Arresting initiation of hepatitis C virus RNA synthesis using heterocyclic derivatives.

The hepatitis C virus (HCV) NS5B protein encodes an RNA-dependent RNA polymerase (RdRp), the primary catalytic enzyme of the HCV replicase complex. Recently, two benzo-1,2,4-thiadiazine compounds were shown to be potent, highly specific inhibitors of the genotype 1b HCV RdRp containing a carboxyl-terminal 21 residue truncation (delta21 HCV RdRp) (Dhanak, D., Duffy, K., Johnston, V. K., Lin-Goerke, J., Darcy, M., Shaw, A. N. G. B., Silverman, C., Gates, A. T., Earnshaw, D. L., Casper, D. J., Kaura, A., Baker, A., Greenwood, C., Gutshall, L. L., Maley, D., DelVecchio, A., Macarron, R., Hofmann, G. A., Alnoah, Z., Cheng, H.-Y., Chan, G., Khandekar, S., Keenan, R. M., and Sarisky, R. T. (2002) J. Biol. Chem. 277, 38322-38327). Compound 4 (C(21)H(21)N(3)O(4)S) reduces viral replication by virtue of its direct interaction with the viral polymerase rather than by nonspecific titration of nucleic acid template. In this study, we present several lines of evidence to demonstrate that this inhibitor interferes with the initiation step of RNA synthesis rather than acting as an elongation inhibitor. Inhibition of initial phosphodiester bond formation occurred regardless of whether replication was initiated by primer-dependent or de novo mechanisms. Filter binding studies using increasing concentrations of compound 4 did not interfere with the ability of delta21 HCV RdRp to interact with nucleic acid. Furthermore, varying the order of reagent addition in the primer extension assay showed no distinct differences in inhibition profile. Finally, surface plasmon resonance analyses provided evidence that a ternary complex is capable of forming between the RNA template, RdRp, and compound 4. Together, these data suggest that this heterocyclic agent interacts with the apoenzyme, as well as with the RNA-bound form of delta21 HCV RdRp, and therefore does not directly interfere with the RdRp-RNA interaction to mediate inhibition.

Identification and biological characterization of heterocyclic inhibitors of the hepatitis C virus RNA-dependent RNA polymerase.
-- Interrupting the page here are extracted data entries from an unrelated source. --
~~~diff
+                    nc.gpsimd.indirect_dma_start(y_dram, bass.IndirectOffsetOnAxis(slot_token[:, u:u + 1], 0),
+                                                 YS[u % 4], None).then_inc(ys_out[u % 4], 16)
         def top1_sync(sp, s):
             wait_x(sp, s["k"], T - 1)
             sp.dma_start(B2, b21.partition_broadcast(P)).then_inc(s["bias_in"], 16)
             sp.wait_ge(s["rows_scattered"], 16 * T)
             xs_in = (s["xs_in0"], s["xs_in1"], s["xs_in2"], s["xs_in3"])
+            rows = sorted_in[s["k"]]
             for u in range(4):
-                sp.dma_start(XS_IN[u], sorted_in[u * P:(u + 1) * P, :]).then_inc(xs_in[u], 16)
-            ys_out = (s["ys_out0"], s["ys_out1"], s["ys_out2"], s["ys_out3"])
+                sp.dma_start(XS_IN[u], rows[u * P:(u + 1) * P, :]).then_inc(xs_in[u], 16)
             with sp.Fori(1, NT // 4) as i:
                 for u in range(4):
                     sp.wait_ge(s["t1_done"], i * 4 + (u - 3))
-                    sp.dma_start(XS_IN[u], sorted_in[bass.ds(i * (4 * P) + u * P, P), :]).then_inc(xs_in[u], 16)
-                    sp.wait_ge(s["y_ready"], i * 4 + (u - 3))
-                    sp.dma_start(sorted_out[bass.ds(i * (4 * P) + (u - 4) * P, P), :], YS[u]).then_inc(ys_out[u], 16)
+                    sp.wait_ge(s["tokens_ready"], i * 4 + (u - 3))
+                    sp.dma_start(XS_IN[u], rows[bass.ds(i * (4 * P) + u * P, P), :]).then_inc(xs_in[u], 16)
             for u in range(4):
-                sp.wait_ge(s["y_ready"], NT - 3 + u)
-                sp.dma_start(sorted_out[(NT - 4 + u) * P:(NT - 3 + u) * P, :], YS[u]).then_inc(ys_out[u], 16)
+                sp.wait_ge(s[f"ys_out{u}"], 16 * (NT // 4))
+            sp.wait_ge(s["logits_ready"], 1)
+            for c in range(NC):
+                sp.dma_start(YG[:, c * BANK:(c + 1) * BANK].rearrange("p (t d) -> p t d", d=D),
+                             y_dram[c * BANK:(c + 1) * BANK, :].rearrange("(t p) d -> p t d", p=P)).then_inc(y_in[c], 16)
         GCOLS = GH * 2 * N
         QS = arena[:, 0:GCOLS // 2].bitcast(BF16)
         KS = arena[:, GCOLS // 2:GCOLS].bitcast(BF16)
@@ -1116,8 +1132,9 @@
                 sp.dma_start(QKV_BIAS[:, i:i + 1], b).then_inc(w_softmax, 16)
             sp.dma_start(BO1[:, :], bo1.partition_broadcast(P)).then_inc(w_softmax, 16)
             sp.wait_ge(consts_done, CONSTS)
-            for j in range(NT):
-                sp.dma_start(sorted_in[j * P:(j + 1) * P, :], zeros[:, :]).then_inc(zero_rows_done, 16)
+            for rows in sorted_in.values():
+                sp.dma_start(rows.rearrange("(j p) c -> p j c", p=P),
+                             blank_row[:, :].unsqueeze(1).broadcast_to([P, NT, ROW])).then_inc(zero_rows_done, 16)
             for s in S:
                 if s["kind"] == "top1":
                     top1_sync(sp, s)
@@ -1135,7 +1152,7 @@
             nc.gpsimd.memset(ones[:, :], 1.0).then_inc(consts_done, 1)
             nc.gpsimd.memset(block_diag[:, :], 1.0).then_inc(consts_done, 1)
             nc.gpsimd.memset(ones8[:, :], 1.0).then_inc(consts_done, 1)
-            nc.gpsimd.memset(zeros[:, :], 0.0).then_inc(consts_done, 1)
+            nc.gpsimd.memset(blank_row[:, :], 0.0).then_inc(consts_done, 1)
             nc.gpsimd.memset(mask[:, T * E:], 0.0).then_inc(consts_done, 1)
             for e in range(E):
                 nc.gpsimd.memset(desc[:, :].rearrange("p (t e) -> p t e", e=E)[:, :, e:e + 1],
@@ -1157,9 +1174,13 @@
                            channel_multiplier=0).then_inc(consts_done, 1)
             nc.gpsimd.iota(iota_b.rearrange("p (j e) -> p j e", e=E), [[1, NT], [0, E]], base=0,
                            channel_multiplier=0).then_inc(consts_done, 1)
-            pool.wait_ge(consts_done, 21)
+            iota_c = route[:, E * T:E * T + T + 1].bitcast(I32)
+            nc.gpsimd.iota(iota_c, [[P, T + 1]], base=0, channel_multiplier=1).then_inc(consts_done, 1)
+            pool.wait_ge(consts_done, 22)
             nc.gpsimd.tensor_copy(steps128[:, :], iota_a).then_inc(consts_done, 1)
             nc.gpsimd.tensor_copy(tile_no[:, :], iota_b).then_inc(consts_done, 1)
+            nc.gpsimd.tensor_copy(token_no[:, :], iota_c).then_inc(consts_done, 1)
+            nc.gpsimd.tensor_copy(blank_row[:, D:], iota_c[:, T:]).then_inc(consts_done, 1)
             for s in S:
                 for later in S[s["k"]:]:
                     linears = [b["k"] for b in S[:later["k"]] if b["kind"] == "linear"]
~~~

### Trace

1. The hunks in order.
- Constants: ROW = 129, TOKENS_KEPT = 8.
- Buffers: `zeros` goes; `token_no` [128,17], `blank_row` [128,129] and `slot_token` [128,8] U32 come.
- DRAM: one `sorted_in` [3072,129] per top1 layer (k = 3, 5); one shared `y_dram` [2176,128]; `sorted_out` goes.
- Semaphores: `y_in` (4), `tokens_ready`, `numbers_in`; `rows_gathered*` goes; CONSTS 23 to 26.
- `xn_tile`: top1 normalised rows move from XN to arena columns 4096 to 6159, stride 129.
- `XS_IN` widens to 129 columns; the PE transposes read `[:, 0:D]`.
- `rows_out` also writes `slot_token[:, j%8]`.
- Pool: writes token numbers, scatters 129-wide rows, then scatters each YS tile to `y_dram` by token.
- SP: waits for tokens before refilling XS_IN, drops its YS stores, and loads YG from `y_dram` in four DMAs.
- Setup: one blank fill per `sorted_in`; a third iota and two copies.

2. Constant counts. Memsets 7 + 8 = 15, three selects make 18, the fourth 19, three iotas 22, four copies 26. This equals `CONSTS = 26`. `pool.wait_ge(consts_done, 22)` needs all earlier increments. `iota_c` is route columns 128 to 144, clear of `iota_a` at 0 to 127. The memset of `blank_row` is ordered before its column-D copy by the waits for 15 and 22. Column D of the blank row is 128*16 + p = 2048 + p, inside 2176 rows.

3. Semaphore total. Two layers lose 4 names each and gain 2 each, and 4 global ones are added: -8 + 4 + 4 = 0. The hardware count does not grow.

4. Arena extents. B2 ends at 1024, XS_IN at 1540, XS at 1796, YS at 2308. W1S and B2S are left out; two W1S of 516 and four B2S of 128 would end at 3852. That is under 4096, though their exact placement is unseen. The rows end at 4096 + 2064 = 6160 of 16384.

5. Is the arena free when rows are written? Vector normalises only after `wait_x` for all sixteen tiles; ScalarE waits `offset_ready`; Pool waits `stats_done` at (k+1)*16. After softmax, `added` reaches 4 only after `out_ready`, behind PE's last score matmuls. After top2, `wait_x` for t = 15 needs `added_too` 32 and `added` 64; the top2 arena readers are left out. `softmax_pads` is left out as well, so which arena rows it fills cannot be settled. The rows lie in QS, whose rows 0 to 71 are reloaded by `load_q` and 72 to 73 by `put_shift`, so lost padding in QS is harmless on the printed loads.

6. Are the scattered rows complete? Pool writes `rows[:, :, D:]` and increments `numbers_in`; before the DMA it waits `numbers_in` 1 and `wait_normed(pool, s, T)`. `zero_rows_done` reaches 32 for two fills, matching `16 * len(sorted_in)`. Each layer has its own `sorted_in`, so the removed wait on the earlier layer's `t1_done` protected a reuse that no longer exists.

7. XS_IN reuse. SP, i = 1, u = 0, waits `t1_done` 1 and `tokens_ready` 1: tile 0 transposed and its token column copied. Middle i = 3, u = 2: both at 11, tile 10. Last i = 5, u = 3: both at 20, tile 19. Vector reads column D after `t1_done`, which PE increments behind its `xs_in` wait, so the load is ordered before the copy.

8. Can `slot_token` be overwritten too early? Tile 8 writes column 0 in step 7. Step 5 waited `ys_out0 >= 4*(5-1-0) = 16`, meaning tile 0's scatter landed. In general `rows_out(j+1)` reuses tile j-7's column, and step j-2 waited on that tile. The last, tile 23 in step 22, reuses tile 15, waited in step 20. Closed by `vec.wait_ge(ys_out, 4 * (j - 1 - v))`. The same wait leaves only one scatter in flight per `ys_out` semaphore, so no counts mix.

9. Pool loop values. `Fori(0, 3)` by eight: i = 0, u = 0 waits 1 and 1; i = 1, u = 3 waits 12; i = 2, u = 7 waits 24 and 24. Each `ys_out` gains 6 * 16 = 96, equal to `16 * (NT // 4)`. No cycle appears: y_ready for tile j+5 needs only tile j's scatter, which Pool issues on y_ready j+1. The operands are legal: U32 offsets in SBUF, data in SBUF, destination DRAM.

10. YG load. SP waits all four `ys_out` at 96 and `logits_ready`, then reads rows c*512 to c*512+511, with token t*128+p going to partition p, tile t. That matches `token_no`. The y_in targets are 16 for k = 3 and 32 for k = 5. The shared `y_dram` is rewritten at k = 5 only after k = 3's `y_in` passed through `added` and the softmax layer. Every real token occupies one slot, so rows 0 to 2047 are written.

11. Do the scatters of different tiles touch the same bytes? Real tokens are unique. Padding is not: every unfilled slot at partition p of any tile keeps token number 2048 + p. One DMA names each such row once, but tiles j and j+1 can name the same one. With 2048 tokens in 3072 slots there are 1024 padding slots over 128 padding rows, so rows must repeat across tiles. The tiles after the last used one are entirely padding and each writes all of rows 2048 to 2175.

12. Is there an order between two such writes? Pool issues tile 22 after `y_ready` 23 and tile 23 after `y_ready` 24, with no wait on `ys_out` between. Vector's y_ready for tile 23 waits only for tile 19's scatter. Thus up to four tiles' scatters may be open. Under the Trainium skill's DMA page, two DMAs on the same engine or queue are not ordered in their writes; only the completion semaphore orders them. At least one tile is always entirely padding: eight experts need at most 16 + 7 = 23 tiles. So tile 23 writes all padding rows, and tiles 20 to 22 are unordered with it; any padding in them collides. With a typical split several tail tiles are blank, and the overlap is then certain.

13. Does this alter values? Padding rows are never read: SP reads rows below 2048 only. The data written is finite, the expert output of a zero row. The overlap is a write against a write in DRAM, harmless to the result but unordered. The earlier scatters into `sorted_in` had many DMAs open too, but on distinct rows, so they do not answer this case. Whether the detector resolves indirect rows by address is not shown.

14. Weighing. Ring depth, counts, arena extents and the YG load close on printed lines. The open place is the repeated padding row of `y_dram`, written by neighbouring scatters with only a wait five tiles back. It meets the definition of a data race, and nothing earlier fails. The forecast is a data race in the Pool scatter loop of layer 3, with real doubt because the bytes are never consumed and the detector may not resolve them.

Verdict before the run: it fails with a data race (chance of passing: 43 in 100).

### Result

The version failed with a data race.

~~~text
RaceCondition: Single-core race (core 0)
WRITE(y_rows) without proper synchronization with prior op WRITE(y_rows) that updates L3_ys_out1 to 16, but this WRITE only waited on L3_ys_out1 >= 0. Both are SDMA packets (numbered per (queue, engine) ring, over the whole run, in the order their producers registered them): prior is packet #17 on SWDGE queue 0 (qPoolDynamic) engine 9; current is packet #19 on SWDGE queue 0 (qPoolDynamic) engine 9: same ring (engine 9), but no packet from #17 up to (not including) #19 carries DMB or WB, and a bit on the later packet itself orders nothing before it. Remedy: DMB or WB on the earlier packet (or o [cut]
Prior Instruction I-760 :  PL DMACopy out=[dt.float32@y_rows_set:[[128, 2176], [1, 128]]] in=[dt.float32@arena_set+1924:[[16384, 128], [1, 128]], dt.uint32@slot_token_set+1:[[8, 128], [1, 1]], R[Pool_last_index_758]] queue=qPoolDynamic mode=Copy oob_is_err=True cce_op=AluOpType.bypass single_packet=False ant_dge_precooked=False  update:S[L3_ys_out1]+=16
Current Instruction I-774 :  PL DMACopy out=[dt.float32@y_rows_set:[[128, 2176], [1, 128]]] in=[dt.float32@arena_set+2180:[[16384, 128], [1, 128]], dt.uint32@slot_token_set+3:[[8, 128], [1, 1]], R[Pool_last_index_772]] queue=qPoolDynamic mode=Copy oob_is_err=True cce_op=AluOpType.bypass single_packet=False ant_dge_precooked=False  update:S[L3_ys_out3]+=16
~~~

The hepatitis C virus (HCV) NS5B protein encodes an RNA-dependent RNA polymerase (RdRp), the primary catalytic enzyme of the HCV replicase complex. We established a biochemical RNA synthesis assay, using purified recombinant NS5B lacking the C-terminal 21 amino acid residues, to identify potential polymerase inhibitors from a high throughput screen of the GlaxoSmithKline proprietary compound collection. The benzo-1,2,4-thiadiazine compound 1 was found to be a potent, highly specific inhibitor of NS5B. This agent interacts directly with the viral polymerase and inhibits RNA synthesis in a manner noncompetitive with respect to GTP. Furthermore, in the absence of an in vitro-reconstituted HCV replicase assay employing viral and host proteins, the ability of compound 1 to inhibit NS5B-directed viral RNA replication was determined using the Huh7 cell-based HCV replicon system. Compound 1 reduced viral RNA in replicon cells with an IC(50) of approximately 0.5 microm, suggesting that the inhibitor was able to access the perinuclear membrane and inhibit the polymerase activity in the context of a replicase complex. Preliminary structure-activity studies on compound 1 led to the identification of a modified inhibitor, compound 4, showing an improvement in both biochemical and cell-based potency. Lastly, data are presented suggesting that these compounds interfere with the formation of negative and positive strand progeny RNA by a similar mode of action. Investigations are ongoing to assess the potential utility of such agents in the treatment of chronic HCV disease.